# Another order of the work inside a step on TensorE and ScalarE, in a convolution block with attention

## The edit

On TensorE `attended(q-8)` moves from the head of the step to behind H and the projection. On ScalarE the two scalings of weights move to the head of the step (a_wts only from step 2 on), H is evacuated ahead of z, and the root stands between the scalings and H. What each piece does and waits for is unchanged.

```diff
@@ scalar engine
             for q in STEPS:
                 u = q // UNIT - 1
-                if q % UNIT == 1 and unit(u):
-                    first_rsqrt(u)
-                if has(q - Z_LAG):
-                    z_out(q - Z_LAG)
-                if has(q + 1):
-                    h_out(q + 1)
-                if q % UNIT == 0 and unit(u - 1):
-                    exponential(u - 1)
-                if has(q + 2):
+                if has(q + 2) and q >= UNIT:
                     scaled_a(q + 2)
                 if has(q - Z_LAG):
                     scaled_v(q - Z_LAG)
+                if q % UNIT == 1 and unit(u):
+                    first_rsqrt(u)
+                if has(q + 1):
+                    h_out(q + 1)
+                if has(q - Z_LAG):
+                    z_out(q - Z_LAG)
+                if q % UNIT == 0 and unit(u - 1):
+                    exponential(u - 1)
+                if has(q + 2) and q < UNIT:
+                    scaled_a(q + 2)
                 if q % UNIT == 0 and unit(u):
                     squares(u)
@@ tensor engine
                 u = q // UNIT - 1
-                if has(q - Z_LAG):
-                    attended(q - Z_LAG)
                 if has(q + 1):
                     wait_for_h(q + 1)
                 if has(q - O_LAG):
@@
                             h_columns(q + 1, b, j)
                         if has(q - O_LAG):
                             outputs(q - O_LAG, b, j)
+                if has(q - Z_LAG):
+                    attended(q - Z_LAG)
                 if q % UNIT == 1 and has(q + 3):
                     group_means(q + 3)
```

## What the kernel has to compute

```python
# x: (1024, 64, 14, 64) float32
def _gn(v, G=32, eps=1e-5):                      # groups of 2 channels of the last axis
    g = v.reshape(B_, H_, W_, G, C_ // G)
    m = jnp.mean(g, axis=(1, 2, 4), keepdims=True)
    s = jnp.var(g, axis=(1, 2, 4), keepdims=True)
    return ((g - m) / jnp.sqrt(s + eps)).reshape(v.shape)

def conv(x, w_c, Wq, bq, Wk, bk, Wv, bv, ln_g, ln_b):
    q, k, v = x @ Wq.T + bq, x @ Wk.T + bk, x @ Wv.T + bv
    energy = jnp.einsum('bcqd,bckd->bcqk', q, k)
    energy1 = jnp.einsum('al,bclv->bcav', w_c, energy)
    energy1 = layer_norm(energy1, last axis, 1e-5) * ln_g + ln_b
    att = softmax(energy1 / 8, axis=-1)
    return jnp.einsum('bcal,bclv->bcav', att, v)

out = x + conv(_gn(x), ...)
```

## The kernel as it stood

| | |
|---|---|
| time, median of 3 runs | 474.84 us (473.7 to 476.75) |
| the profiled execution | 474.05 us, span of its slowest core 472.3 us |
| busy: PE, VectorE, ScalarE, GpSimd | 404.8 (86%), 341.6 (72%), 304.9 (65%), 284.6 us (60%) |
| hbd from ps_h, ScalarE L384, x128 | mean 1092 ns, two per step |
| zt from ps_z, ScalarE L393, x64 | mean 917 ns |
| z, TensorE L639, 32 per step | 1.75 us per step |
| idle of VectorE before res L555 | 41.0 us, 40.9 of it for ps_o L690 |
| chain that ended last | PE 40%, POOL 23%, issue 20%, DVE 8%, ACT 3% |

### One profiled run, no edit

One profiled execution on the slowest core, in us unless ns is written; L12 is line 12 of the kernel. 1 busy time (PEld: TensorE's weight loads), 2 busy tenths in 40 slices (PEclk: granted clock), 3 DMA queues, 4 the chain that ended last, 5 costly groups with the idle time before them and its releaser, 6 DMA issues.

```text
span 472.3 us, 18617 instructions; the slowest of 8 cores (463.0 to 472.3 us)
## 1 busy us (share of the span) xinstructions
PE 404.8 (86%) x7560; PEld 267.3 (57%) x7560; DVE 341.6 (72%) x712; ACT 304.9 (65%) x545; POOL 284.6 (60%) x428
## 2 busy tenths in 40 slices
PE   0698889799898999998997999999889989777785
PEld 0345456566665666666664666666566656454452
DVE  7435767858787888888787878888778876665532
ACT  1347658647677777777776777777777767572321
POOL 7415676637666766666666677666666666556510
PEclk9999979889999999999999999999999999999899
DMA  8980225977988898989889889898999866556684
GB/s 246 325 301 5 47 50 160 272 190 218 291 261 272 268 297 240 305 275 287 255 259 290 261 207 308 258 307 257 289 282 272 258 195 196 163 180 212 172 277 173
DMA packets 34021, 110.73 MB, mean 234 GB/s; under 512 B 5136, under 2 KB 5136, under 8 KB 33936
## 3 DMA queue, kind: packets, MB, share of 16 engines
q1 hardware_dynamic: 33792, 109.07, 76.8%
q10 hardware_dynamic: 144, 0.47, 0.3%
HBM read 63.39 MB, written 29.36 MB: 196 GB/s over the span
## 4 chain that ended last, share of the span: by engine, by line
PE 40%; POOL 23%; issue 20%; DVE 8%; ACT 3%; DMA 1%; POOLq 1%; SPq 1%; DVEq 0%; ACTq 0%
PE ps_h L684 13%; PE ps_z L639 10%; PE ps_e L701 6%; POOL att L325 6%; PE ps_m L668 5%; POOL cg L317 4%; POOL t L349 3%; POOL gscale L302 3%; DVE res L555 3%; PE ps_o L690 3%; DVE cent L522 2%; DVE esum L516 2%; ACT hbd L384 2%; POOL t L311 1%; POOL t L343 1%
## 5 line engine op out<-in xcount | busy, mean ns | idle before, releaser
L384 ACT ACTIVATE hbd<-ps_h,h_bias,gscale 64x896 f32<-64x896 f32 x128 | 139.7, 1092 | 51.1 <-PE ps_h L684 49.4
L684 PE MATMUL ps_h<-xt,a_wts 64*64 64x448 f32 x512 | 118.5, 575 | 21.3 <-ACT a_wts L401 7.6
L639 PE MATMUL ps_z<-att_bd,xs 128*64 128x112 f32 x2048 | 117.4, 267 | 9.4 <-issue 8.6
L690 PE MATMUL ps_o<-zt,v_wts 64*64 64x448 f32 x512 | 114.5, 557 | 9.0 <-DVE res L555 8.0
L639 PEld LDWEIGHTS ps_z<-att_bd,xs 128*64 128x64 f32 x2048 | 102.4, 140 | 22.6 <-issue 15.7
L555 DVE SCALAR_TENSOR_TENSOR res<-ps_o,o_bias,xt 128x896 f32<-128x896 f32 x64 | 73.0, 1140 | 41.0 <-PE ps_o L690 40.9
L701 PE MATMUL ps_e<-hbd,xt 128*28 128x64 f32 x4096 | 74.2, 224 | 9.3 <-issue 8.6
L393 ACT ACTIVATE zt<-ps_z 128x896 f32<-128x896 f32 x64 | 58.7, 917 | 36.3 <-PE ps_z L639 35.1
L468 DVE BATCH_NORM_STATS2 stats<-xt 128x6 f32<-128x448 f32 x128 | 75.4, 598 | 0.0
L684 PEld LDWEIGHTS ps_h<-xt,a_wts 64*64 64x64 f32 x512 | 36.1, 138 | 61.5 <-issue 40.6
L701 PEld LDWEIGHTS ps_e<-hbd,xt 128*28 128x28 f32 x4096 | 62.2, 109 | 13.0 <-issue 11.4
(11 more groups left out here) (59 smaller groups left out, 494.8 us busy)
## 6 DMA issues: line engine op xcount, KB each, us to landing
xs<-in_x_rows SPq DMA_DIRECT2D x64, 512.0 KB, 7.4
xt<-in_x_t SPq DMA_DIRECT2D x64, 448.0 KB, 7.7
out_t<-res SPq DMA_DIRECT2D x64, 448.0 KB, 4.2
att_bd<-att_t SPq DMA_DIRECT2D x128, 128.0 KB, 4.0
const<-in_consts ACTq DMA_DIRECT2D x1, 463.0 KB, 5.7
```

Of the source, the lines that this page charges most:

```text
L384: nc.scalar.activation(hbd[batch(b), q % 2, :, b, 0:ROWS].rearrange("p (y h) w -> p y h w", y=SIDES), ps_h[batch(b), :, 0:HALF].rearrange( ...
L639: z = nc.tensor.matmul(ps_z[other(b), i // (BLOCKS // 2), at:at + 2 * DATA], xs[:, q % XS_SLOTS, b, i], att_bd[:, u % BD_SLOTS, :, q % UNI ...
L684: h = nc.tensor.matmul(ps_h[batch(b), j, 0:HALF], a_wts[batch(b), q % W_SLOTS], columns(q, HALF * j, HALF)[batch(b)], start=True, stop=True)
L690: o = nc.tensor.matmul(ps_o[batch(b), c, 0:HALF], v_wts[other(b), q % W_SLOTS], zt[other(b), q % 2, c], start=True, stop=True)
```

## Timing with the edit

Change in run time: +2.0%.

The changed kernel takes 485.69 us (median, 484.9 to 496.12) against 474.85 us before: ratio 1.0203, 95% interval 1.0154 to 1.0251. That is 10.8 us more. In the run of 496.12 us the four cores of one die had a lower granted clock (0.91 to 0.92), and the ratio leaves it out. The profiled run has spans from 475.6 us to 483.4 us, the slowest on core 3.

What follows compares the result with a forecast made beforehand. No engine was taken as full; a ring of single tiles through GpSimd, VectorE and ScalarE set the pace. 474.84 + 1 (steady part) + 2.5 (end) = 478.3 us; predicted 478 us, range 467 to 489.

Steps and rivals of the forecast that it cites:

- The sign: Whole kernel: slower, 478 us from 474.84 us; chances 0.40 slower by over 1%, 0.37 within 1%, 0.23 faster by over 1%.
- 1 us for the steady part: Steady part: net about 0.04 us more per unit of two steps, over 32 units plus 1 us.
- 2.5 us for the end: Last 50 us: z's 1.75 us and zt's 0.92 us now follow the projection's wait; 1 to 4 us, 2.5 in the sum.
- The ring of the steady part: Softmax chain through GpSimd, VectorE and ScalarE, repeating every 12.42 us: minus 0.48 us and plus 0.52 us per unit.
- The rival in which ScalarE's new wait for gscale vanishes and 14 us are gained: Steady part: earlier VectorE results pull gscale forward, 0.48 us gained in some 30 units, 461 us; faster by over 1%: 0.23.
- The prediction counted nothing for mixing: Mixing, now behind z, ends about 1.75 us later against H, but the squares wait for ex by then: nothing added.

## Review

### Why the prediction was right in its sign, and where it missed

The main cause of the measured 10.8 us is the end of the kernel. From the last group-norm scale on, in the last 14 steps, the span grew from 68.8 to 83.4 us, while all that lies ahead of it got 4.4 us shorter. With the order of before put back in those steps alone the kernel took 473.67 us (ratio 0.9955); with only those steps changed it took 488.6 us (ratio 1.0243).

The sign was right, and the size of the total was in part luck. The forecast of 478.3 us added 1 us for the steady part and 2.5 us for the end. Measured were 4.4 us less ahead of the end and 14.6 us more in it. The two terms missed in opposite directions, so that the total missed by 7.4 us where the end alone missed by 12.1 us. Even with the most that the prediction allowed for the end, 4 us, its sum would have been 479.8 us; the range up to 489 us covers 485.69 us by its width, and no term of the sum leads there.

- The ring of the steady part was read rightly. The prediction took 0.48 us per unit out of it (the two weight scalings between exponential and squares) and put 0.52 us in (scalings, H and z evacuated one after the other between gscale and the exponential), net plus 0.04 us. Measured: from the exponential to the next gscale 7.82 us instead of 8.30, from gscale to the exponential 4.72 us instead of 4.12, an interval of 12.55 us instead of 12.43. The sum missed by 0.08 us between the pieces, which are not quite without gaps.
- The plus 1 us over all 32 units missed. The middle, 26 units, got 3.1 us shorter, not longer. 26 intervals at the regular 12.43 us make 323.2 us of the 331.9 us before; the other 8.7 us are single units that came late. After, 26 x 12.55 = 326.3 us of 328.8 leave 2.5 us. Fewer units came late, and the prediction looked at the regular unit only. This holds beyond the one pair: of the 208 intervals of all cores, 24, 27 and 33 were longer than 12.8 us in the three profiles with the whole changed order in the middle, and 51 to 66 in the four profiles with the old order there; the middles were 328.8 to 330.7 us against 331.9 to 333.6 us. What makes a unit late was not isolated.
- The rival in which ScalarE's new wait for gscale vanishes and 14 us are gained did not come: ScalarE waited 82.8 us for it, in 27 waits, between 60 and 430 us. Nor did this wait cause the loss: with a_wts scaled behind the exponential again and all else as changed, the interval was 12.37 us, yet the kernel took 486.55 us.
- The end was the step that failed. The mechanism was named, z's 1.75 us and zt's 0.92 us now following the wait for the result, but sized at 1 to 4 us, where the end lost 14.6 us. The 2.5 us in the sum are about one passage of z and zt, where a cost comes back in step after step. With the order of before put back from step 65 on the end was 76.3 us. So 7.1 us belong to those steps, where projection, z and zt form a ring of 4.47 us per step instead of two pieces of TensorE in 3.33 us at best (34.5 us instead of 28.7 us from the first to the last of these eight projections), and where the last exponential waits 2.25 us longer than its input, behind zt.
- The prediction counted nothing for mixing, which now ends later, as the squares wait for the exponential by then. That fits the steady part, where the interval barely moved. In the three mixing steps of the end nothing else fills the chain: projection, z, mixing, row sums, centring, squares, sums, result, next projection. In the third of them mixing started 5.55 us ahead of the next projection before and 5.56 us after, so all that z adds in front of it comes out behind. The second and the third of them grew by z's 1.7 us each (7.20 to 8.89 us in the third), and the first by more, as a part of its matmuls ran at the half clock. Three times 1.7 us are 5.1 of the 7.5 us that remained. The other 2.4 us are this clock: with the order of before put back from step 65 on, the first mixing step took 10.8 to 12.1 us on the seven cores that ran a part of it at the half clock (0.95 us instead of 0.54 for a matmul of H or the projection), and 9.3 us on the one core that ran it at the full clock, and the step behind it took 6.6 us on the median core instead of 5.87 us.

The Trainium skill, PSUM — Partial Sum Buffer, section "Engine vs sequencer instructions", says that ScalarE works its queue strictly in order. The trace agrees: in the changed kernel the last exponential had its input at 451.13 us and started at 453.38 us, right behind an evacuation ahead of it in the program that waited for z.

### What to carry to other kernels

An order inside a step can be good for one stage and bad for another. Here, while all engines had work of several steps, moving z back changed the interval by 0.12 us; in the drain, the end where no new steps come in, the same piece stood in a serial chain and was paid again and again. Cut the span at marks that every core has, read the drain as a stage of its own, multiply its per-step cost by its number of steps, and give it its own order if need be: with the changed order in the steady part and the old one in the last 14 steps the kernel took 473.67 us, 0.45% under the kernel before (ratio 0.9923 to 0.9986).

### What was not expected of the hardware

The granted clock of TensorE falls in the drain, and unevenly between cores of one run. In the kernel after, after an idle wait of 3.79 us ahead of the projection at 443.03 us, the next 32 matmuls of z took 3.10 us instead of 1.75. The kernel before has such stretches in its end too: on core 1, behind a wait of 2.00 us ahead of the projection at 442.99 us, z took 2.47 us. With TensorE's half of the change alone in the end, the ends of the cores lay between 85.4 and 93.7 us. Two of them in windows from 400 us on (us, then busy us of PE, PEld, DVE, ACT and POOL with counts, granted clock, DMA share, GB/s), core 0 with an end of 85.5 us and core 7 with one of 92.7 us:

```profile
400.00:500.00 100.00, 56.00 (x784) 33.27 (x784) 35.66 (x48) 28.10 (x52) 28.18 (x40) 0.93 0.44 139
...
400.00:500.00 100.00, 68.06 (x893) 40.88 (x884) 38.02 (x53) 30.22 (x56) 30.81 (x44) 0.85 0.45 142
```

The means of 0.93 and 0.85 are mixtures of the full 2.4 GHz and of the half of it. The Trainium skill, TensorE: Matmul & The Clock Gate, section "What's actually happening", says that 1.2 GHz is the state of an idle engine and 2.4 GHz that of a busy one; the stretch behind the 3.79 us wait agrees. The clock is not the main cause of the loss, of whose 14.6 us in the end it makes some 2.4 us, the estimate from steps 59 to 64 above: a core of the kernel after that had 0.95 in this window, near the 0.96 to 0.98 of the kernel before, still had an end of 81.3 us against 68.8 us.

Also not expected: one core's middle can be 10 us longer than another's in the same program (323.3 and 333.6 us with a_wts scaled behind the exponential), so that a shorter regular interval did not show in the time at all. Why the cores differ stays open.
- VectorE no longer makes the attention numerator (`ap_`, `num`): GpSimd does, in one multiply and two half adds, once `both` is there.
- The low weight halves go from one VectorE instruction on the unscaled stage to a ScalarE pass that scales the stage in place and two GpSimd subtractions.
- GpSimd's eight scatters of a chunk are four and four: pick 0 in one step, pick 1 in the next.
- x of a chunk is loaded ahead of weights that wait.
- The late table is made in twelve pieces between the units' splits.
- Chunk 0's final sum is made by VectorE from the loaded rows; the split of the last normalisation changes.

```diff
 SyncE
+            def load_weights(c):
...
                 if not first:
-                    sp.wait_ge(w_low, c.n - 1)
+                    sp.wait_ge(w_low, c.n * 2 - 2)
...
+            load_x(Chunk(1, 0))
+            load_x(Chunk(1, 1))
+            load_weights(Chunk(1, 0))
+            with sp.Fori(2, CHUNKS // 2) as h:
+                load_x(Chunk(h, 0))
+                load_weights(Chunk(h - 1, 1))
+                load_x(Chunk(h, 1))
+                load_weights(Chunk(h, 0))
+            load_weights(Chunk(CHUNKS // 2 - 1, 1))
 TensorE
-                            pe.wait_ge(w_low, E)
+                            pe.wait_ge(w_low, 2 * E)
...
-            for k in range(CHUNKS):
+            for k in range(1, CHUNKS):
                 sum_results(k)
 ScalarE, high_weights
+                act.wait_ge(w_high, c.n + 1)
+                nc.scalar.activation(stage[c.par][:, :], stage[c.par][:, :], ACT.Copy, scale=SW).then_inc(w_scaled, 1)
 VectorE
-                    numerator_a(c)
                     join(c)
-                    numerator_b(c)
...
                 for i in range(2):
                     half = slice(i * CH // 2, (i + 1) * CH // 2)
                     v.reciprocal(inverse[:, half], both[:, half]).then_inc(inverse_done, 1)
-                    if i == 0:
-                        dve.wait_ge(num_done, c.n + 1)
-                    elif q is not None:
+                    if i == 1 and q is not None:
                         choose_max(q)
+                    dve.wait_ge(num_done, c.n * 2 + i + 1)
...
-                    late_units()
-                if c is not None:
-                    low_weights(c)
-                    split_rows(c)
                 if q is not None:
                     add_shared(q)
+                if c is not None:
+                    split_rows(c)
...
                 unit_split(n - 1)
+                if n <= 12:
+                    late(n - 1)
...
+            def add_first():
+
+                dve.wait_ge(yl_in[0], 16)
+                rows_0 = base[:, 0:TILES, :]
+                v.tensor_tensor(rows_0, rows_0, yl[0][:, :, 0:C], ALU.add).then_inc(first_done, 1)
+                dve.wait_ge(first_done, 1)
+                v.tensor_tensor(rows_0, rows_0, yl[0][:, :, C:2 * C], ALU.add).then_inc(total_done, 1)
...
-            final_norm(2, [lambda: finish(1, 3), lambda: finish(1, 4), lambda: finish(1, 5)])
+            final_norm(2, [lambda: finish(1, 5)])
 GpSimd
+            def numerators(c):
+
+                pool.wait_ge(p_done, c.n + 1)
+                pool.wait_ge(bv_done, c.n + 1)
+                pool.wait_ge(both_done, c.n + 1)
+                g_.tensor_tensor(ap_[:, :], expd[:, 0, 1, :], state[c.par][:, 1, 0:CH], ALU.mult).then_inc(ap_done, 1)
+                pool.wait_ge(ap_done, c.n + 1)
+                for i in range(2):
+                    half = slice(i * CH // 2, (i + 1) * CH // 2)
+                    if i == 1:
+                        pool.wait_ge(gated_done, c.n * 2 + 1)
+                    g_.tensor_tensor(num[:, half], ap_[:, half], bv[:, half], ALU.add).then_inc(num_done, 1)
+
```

####

What the task requires -
A complete answer gives every line of the data that includes "slices".

Your response -
One profiled execution on the slowest core, in us unless ns is written; L12 is line 12 of the kernel. 1 busy time (PEld: TensorE's weight loads), 2 busy tenths in 40 slices (PEclk: granted clock), 3 DMA queues, 4 the chain that ended last, 5 costly groups with the idle time before them and its releaser, 6 DMA issues.
## 2 busy tenths in 40 slices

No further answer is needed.